I mean, think about it. You and your kids are likely at the end of your ropes after school, work, errands and everything else that happens throughout the day. 

Now it’s time to eat the last meal of the day, and many kids want nothing to do with dinner. 

If you’ve found yourself in this position with your own child, you’re likely feeling frustrated and at your wit’s end. 

After putting in the time and energy to feed your family, having a kid who straight up doesn’t want to eat dinner can feel like downright rejection. 
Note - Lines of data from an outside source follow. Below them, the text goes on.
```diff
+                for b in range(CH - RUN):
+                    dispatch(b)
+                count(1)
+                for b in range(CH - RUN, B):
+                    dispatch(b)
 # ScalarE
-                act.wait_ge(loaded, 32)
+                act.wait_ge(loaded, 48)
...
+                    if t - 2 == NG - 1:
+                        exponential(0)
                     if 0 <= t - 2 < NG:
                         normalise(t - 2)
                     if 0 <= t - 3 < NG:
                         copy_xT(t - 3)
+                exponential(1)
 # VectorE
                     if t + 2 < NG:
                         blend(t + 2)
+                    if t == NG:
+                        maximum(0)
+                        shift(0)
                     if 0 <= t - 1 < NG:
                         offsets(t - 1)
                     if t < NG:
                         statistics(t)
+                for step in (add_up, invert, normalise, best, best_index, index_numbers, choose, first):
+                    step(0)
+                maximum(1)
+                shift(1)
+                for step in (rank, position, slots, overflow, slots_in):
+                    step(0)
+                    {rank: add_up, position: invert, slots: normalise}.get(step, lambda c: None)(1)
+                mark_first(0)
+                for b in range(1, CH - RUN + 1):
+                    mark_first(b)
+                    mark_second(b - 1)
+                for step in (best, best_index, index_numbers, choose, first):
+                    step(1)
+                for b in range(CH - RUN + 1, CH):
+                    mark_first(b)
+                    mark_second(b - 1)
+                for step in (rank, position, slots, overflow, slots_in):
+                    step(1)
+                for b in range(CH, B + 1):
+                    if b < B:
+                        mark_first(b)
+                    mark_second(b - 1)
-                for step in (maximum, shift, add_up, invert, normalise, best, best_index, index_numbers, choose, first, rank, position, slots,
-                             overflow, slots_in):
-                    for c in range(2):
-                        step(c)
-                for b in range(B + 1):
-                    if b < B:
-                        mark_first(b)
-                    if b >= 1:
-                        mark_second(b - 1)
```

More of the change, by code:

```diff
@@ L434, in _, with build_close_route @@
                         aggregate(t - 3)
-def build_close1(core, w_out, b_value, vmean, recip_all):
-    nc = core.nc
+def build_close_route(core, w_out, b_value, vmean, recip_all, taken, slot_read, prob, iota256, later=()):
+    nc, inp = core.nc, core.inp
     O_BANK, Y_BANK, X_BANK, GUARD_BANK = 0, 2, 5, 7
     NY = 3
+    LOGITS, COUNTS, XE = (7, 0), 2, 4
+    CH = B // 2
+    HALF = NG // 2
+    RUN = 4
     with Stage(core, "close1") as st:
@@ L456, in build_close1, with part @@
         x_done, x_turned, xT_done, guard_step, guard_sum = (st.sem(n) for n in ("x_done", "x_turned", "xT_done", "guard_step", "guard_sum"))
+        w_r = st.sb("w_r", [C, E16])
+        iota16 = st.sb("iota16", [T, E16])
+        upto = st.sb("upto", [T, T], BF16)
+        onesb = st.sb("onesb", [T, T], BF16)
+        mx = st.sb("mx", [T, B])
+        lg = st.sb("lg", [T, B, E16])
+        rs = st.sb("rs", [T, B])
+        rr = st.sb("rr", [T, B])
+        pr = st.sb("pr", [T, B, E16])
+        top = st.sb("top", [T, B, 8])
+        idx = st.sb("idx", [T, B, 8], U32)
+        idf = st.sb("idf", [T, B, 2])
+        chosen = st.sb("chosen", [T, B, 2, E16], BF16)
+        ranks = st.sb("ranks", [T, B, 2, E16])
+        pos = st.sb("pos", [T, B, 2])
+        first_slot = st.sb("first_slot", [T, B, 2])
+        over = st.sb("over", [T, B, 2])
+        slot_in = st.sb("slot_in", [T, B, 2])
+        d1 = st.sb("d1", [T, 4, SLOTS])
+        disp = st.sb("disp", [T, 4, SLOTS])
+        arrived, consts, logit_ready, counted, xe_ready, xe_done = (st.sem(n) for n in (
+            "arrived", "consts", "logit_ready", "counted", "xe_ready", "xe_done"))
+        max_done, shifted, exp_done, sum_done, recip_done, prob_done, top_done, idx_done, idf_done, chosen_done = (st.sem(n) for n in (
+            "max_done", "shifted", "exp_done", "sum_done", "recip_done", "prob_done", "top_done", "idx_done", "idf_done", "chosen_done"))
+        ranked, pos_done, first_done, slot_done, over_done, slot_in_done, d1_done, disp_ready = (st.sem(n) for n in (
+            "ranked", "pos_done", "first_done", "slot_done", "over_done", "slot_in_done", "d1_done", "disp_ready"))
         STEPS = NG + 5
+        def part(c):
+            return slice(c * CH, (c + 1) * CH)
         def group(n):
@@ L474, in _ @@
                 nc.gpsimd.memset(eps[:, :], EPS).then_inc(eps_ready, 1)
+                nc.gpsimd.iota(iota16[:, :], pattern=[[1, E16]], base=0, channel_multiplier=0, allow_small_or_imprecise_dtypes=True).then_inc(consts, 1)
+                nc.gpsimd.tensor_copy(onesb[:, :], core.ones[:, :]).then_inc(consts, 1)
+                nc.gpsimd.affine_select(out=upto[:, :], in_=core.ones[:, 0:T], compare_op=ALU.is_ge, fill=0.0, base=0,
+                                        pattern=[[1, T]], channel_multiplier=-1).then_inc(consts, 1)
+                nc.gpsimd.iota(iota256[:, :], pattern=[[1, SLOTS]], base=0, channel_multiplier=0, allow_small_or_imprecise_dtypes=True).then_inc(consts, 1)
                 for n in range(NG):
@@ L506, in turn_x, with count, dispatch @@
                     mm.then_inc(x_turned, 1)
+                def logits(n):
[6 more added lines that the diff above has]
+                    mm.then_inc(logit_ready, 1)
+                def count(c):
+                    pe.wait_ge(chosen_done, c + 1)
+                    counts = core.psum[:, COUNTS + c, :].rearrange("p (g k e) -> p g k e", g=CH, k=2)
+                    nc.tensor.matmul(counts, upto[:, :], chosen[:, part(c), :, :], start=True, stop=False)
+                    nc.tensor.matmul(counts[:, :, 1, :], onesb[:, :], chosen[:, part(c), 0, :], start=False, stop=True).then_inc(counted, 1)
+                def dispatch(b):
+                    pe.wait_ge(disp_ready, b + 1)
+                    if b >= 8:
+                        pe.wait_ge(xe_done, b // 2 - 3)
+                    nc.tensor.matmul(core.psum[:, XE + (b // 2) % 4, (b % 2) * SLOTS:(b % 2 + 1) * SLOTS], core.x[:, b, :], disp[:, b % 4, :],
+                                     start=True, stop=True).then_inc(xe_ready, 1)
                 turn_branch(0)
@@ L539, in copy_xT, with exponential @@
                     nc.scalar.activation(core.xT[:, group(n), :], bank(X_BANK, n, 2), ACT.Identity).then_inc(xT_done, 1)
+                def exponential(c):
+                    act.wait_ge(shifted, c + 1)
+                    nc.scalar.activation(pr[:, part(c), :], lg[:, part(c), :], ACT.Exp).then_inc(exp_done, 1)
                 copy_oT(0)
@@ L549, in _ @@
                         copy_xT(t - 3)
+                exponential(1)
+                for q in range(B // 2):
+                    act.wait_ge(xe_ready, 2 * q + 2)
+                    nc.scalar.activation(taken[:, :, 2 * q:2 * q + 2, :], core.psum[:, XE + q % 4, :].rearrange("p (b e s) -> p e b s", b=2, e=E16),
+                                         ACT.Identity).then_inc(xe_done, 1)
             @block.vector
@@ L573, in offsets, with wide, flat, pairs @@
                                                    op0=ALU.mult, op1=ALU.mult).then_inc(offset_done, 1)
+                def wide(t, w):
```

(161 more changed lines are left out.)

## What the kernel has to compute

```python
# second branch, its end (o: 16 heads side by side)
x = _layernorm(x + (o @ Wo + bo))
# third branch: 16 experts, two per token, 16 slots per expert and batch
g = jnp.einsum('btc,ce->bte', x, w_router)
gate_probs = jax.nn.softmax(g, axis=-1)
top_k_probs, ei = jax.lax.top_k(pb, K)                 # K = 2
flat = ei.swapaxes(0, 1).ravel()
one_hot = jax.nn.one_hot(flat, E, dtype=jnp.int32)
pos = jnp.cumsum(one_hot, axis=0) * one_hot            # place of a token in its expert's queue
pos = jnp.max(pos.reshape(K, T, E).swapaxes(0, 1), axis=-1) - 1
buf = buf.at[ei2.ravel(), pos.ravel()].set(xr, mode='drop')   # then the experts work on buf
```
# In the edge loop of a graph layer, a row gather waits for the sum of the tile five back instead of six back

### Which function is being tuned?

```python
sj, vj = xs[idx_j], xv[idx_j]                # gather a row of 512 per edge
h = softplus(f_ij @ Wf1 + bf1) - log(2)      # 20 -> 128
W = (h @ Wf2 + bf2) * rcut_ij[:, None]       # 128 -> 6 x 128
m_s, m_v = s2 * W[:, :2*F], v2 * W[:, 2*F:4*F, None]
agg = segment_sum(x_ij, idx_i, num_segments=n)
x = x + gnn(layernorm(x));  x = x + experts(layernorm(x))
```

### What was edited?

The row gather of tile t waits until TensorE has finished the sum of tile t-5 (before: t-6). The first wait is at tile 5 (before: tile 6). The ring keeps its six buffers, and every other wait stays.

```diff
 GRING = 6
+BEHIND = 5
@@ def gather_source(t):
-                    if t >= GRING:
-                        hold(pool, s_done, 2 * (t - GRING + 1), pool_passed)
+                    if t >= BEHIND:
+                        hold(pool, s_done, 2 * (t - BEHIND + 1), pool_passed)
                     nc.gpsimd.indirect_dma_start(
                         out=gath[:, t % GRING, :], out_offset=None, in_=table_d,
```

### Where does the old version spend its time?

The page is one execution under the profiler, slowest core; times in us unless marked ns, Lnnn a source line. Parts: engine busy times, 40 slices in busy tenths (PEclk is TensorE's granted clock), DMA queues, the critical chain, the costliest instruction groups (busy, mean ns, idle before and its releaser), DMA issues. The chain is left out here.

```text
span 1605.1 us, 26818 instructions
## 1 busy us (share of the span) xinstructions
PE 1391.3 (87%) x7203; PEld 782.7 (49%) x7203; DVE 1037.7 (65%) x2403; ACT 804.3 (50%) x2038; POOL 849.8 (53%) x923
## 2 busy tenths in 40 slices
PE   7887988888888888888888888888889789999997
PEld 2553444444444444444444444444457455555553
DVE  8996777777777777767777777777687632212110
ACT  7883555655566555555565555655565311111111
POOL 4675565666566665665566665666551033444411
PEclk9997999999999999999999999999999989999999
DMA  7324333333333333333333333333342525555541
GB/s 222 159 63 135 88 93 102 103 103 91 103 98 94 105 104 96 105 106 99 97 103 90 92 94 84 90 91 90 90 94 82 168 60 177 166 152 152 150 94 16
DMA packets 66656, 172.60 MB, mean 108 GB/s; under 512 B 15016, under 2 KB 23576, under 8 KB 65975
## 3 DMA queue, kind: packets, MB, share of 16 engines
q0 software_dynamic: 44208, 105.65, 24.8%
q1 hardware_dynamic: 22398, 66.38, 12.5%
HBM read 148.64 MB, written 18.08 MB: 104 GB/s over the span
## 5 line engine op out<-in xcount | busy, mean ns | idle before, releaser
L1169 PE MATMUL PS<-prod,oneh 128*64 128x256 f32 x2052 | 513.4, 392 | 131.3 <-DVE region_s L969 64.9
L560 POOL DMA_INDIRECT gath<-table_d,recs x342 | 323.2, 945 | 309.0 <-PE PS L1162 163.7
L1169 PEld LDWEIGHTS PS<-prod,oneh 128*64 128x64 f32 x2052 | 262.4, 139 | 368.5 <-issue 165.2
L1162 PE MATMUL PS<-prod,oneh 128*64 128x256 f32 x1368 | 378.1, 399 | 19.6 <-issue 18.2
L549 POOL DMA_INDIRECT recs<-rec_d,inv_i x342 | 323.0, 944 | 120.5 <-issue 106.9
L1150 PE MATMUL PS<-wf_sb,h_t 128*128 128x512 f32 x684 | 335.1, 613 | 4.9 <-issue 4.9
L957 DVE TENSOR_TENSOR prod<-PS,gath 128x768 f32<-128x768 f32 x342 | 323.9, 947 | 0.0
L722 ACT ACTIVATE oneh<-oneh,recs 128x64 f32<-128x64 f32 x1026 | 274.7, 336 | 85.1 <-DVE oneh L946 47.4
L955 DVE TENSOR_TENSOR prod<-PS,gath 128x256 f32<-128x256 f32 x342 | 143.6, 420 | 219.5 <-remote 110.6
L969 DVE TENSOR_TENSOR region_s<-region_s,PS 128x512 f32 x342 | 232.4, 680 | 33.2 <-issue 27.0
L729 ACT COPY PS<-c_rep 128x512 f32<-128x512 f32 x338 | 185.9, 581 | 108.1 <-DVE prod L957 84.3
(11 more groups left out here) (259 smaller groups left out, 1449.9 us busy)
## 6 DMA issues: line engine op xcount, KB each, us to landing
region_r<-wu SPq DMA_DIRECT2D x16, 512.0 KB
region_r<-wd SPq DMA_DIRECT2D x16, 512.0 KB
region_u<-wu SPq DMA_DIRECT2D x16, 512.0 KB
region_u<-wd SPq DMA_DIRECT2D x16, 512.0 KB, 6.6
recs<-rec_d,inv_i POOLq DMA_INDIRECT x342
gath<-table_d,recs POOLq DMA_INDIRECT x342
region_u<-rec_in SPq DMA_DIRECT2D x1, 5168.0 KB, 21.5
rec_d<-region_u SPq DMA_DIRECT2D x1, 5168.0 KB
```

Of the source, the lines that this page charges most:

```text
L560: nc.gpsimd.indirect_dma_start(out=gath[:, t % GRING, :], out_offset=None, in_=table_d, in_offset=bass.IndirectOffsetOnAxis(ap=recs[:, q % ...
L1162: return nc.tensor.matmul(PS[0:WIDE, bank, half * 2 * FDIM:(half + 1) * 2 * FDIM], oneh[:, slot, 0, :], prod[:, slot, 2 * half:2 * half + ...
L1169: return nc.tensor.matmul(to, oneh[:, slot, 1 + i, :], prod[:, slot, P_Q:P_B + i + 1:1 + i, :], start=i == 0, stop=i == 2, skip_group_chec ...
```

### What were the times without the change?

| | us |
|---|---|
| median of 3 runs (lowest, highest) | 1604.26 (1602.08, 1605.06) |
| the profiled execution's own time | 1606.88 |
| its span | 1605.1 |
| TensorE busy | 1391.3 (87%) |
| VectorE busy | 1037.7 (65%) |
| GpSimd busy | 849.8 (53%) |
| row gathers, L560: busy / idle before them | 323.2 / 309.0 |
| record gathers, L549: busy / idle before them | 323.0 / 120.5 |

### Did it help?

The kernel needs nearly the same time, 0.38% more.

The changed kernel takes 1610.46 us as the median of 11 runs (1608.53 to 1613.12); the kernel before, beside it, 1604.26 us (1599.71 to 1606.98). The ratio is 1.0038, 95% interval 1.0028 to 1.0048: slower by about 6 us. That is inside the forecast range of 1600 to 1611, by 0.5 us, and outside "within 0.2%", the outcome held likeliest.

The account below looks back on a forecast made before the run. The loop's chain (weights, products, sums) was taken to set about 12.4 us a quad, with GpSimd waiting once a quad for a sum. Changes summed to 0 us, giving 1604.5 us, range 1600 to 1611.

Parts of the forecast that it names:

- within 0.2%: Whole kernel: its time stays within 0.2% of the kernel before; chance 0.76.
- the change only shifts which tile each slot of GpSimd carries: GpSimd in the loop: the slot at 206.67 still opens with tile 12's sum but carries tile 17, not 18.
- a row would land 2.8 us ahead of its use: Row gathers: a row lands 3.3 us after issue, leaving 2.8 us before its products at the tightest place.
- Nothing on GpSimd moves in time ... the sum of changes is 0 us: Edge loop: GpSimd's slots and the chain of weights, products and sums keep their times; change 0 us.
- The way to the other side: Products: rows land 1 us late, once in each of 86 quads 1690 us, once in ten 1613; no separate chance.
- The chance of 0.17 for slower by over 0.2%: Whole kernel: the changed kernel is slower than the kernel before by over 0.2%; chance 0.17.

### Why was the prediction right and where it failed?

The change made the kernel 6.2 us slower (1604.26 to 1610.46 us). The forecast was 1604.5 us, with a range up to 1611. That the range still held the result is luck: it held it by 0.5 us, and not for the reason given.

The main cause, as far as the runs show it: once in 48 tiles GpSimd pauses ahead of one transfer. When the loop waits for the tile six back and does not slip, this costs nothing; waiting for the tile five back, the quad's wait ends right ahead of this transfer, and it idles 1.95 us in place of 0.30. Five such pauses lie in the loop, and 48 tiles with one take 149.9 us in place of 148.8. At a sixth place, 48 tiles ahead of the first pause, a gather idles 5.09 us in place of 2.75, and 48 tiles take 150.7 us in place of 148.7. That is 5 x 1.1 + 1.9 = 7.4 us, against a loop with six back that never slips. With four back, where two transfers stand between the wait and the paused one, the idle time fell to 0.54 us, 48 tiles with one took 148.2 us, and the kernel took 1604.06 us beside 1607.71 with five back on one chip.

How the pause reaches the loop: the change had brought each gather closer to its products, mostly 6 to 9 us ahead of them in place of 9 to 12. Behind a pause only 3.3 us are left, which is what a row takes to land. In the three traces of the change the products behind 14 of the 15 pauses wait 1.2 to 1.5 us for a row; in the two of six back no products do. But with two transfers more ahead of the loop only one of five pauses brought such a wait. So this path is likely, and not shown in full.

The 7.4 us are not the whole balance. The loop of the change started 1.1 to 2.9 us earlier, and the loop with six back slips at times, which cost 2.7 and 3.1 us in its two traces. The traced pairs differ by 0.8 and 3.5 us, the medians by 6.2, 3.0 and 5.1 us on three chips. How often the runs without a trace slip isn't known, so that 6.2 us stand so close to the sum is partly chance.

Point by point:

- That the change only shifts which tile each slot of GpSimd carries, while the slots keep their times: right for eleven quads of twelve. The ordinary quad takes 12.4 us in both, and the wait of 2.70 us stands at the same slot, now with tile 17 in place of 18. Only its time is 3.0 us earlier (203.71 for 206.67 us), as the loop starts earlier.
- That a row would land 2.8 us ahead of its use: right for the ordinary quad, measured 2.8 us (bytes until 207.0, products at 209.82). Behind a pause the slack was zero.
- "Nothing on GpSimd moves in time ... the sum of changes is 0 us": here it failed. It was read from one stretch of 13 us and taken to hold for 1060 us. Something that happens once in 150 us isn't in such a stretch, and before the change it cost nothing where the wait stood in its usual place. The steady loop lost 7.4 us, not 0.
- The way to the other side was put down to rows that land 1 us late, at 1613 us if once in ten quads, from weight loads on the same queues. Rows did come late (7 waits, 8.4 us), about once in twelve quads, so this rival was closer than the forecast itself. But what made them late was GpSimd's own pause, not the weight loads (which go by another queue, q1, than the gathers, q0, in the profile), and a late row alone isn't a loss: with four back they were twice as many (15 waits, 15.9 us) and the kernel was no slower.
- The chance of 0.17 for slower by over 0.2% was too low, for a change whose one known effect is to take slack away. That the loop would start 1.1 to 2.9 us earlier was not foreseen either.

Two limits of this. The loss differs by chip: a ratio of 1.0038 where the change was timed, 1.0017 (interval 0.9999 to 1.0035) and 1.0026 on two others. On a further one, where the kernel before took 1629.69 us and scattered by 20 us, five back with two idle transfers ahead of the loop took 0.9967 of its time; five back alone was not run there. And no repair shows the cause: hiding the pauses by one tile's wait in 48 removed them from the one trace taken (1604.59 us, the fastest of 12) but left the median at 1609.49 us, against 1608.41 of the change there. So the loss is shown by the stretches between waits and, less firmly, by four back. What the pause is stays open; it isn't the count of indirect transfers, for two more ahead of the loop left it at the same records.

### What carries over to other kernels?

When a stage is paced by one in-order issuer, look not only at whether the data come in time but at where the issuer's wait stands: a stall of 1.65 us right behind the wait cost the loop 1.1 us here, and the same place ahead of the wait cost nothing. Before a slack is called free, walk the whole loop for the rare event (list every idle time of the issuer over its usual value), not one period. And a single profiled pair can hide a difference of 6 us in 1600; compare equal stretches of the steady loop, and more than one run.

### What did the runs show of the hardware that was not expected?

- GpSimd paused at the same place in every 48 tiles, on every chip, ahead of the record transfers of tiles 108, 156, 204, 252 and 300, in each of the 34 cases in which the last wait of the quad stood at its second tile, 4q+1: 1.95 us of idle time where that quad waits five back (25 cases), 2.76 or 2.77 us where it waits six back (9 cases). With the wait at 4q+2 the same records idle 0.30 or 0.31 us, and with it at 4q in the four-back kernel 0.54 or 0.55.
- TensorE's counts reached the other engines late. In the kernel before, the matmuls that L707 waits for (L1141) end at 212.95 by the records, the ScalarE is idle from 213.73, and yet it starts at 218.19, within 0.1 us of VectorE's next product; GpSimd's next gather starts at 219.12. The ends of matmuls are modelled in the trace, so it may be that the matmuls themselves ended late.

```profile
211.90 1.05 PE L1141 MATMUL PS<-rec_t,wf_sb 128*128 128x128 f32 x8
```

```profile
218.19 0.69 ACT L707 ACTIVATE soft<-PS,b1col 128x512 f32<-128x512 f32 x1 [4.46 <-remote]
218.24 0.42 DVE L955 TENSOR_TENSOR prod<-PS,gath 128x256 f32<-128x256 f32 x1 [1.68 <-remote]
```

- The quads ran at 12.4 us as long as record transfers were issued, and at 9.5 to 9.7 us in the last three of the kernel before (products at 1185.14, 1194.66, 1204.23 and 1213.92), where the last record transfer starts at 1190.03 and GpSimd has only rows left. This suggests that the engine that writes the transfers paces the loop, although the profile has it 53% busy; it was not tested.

I know it doesn’t end there, though. If your child doesn’t show interest in wanting to eat dinner or is complaining about the food before you even had a chance to put it on the table, it can trigger something inside you that sucks you right into a power struggle. 

Before you know it, you’re negotiating with your kid to sit at the table. Stay at the table. Try one bite. Eat some of this, you might like it! Come back and sit your bottom down at the table...right now! 

And so the cycle goes, on and on, leaving you frazzled and frustrated, and your child fuming. 

I understand because I was right there, too. As a mom of 5, I’ve been around the block a time or two and have had my fair share of mealtime battles with my kids. I know the pressure we feel as parents to make sure our kids eat something before sending them off to bed and how unnerving it can feel when they don’t have any interest in eating. 

Especially if you have a child who’s a pickier eater or more selective about the foods they’ll eat, it can be super worrisome if they’re rejecting a meal and flat out uninterested in eating anything you’ve offered them for a meal. 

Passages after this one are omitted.